Research Webzine of the KAIST College of Engineering since 2014

Fall 2023 Vol. 21

An AI that understands pixels with a few instructions

August 23, 2023   hit 406

 Understanding the meaning of pixels is fundamental in building a visual intelligence but often involves costly labeling. This work proposes an AI that can learn any pixel-labeling task using only a few labeled images.


The proposed method learns to associate pixels to any labels based on a few instructions. Once a user provides a set of labeled images, the model compares them with a query image and infers its per-pixel labels using the weighted combination of labeled images. The comparison mechanism is universal across different labels, thus the model can be applied to any per-pixel labeling problem with minor adjustments.

 The fundamental of building a visual intelligence is understanding the pixels. Given complex patterns of visual signals such as images, it is important to understand high-level meanings of every pixels, such as object categories, distance to the camera, orientation of the surface, velocity of motion, and boundary of the objects. All these problems relate to associating labels to the pixels, and are often referred to as dense prediction problems. As the name suggests, dense prediction broadly encapsulates many computer vision problems, often referred in different names depending on types of labels, such as object segmentation, object detection, pose estimation, depth estimation, and motion estimation.


 The key challenge to the dense prediction is collecting training data. In order to teach AI to infer per-pixel labels, each training image should be also have every pixel labeled. This per-pixel labeling is often too laborious and costly, putting major bottlenecks to building visual AI. Previous studies that attempted to reduce the need for labeled data have typically still demanded a substantial amount of such data, or they have concentrated on a particular group of tasks. The lack of a data-efficient, general-purpose AI for dense prediction tasks has led to limited applications in real-world computer vision problems, particularly in scenarios where available data is scarce.


 A research team led by Professor Seunghoon Hong from the School of Computing at KAIST has developed a novel framework that can efficiently learn arbitrary dense prediction tasks using only a small amount of labeled data. Their pioneering work was not only published but also honored with the Outstanding Paper Award at the 2023 International Conference on Learning Representations (ICLR), a premier conference in the fields of artificial intelligence and machine learning.
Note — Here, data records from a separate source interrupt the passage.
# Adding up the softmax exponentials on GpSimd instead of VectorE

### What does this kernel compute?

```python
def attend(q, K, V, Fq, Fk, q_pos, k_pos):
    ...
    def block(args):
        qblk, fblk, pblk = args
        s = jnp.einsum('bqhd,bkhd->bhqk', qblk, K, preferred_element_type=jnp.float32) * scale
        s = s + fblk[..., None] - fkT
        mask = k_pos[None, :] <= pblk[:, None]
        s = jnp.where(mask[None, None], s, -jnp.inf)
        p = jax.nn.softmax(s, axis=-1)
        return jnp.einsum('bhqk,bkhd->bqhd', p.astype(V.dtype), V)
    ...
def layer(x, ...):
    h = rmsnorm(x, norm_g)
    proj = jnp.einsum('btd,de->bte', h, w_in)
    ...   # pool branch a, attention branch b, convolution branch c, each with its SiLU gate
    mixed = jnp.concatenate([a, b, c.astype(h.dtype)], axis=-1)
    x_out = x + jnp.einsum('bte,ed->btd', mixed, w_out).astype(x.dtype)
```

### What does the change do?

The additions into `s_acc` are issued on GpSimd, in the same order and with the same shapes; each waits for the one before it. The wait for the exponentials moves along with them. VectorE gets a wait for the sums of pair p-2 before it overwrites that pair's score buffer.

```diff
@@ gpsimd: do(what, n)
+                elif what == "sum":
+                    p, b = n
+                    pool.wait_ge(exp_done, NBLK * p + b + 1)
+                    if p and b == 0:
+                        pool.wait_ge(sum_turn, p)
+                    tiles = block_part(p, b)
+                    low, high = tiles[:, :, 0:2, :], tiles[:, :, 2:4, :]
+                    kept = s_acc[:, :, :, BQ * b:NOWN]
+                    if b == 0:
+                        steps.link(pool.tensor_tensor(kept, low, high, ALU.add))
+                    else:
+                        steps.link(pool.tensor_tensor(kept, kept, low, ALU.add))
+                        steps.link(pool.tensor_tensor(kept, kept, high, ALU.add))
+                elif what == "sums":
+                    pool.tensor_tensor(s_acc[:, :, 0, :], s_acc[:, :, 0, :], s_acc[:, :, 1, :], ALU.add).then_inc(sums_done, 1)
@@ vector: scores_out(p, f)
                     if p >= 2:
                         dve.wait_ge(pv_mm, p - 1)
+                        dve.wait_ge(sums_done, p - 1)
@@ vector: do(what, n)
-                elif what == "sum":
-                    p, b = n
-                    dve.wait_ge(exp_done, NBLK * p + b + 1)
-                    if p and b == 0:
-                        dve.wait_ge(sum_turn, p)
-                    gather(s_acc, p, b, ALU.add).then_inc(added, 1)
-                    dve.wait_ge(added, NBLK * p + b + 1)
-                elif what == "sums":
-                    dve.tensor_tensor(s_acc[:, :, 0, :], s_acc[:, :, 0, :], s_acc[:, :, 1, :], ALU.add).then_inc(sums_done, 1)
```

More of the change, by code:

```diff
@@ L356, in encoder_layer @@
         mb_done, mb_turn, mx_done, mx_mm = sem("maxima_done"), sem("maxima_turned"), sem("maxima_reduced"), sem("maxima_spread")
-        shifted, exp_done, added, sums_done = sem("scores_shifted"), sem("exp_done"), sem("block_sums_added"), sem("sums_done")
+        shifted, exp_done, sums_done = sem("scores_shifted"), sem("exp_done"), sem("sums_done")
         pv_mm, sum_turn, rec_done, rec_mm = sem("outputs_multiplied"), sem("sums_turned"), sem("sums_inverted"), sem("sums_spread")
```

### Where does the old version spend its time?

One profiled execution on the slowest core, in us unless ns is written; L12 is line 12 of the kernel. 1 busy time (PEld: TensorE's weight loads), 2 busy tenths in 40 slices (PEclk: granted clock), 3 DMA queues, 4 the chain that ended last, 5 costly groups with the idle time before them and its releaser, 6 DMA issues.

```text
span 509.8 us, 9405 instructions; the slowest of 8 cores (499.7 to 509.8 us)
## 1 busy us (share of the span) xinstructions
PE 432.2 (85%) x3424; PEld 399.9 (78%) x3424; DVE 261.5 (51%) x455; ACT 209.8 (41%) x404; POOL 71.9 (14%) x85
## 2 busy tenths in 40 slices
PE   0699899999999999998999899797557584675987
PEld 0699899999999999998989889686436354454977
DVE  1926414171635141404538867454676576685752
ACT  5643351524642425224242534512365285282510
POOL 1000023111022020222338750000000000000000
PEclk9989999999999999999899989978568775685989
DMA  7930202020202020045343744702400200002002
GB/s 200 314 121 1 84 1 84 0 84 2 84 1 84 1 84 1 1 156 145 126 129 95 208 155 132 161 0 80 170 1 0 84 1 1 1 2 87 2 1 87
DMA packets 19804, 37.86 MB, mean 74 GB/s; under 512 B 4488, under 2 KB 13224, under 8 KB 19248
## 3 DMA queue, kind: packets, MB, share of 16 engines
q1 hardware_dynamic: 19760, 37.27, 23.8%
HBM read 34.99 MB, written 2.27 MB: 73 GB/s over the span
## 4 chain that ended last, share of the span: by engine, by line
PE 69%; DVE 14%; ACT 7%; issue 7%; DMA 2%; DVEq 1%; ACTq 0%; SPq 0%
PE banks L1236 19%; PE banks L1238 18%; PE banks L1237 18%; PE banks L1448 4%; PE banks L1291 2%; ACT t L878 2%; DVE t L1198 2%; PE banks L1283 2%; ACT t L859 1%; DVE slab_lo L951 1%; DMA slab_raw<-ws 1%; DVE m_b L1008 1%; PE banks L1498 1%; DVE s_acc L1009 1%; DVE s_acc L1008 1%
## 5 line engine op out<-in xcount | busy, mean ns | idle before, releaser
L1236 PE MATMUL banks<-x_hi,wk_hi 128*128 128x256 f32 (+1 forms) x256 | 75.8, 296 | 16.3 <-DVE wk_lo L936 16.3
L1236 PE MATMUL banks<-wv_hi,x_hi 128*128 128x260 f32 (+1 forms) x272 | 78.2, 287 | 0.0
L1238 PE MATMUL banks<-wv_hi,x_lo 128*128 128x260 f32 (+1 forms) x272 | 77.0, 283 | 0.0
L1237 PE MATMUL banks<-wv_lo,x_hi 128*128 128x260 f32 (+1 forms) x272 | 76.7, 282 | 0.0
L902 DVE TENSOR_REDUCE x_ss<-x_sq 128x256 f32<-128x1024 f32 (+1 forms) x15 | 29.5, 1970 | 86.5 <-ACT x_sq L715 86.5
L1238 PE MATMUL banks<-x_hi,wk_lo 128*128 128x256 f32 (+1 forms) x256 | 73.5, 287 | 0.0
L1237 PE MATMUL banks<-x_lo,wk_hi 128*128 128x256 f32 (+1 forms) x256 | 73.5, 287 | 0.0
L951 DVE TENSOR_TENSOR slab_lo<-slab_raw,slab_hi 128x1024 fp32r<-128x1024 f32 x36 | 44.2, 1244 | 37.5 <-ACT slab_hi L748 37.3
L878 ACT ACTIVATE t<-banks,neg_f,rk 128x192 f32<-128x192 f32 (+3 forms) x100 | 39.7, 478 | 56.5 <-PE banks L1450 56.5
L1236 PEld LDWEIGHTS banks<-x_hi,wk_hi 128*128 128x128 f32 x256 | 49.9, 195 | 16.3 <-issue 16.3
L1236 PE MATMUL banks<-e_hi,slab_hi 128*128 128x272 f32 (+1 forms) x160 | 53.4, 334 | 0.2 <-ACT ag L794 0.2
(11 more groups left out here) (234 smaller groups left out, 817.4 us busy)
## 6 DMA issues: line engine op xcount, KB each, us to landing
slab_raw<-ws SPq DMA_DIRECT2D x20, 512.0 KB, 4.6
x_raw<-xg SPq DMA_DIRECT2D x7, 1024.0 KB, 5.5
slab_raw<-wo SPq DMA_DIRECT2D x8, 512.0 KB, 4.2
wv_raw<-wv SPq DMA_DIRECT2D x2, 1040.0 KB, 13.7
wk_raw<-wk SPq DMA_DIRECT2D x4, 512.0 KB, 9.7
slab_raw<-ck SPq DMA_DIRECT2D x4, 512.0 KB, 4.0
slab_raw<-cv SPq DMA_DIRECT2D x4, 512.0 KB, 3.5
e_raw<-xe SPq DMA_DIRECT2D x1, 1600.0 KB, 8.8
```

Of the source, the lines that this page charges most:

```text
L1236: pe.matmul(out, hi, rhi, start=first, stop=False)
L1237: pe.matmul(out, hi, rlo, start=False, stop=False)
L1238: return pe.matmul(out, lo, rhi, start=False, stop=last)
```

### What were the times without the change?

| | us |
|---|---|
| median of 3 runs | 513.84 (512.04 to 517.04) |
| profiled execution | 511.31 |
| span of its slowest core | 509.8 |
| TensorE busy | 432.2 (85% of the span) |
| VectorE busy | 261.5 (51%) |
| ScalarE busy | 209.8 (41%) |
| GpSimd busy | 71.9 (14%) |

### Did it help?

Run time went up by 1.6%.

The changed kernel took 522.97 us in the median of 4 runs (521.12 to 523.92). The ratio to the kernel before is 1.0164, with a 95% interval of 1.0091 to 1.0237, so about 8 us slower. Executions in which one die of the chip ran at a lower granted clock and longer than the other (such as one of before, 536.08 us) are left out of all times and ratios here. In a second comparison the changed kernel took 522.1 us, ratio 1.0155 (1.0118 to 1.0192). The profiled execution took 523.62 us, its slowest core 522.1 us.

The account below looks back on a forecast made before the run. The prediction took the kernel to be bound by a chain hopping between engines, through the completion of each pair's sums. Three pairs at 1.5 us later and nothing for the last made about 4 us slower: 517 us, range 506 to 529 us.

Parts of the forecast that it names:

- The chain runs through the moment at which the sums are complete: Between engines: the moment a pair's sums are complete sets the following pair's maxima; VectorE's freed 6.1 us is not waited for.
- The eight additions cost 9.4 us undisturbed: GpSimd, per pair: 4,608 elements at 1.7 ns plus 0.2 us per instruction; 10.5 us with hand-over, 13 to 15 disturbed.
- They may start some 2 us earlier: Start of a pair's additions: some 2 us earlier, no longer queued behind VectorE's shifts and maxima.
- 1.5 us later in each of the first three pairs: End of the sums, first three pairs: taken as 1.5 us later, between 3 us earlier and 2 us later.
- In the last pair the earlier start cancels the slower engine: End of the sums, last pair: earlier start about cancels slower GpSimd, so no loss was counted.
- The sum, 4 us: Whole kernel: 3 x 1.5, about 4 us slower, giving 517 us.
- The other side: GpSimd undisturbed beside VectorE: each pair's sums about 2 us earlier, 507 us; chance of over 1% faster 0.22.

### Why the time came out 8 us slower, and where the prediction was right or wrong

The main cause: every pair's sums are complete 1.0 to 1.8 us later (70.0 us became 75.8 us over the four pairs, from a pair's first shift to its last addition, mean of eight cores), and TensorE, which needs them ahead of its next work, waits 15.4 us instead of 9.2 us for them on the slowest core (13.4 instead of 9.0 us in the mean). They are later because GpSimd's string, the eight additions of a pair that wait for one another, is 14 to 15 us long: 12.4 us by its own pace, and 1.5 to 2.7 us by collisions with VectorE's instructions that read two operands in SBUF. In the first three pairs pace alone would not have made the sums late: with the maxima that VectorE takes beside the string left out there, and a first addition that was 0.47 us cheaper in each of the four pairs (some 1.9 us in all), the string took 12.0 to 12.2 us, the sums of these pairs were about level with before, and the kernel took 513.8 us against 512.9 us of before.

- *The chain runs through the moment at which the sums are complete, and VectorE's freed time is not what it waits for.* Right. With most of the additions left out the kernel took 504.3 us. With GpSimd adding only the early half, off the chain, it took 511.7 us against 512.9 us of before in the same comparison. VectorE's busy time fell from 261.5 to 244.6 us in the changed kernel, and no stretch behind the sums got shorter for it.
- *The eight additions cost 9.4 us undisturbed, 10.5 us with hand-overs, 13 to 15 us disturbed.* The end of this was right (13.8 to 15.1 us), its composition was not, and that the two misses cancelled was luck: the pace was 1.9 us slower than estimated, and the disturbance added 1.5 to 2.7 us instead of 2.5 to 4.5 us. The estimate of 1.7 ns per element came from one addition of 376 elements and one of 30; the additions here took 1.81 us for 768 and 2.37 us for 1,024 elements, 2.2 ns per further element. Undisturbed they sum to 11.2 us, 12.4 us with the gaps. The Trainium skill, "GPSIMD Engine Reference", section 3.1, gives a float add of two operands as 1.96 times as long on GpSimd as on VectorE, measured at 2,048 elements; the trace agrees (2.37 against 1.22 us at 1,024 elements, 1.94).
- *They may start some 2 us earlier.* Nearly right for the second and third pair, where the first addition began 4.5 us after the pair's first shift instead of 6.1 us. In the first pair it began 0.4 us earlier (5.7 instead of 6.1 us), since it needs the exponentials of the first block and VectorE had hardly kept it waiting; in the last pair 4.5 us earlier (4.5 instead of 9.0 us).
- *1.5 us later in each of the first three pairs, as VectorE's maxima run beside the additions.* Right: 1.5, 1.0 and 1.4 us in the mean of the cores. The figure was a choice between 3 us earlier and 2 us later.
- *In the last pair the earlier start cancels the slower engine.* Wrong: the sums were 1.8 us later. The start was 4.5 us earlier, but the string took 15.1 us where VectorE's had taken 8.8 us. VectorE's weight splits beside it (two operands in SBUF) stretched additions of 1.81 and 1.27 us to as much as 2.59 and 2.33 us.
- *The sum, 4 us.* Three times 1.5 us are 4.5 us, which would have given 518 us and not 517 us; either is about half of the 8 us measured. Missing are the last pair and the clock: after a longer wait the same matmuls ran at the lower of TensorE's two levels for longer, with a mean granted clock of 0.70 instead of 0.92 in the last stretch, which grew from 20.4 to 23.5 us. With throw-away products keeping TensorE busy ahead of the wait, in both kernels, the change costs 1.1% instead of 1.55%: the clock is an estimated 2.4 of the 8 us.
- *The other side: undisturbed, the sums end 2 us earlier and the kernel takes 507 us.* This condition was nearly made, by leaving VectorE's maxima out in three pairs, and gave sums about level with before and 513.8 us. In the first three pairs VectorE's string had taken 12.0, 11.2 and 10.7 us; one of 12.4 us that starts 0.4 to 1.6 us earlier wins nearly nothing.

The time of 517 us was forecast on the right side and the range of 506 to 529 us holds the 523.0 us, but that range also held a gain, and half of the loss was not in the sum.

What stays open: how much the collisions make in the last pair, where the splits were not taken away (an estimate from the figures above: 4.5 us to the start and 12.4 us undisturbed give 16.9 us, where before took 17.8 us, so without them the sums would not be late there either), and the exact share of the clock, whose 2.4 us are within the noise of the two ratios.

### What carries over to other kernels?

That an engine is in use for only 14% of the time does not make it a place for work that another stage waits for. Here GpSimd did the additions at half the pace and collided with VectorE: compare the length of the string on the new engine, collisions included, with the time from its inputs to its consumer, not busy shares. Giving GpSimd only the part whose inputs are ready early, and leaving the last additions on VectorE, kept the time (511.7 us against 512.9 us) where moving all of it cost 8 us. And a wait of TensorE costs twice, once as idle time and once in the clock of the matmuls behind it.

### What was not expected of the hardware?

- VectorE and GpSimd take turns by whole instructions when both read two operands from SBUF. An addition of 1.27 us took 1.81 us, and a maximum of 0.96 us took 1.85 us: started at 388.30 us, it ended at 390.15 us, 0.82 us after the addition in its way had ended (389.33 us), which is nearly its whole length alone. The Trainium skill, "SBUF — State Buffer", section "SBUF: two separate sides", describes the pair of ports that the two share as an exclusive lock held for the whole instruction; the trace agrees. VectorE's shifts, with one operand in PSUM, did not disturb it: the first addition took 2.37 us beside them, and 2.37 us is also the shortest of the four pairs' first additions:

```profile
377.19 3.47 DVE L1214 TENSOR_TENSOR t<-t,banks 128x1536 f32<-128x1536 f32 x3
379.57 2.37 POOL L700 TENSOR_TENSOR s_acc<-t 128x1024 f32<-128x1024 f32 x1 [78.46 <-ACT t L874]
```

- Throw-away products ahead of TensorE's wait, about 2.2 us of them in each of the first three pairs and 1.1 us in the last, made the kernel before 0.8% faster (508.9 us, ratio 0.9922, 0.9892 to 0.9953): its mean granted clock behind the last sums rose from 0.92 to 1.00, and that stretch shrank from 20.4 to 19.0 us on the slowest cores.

Based on the Google Scholar h5-index, ICLR ranks first in the artificial intelligence category, and stands at 9th position across all categories, underscoring its significant academic influence. The awarded paper stood out as one of the top four out of the 1574 papers published at the conference.


 The core principle of this research lies in unifying the learning mechanism that is inspired by how humans solve a new task – analogy-making. To solve a new task, the method first extracts local representations from a query image and a few given labeled images, then compares how similar they are. Based on the similarities, the method makes an analogy to the query image by combining the given labels, assigning greater weight to those that are more similar. This mechanism, named Visual Token Matching (VTM), is designed to address a variety of dense prediction tasks in a unified manner. Moreover, VTM has a flexible and data-efficient adaptation mechanism that allows it to learn various notions of similarity for the analogy making, which is crucial to solve different types of dense prediction tasks.
Figure 1. The core design principle is a combination of a task-agnostic architecture and a task-specific adaptation mechanism.
 Experimental results show that the proposed Visual Token Matching (VTM) method successfully learns various real-world dense prediction tasks. Impressively, VTM even rivals or surpasses previous models that use the whole labeled data, while using only 0.1% of the data. This rises a promising direction to real-world applications where available data is scarce and tasks are continuously changing.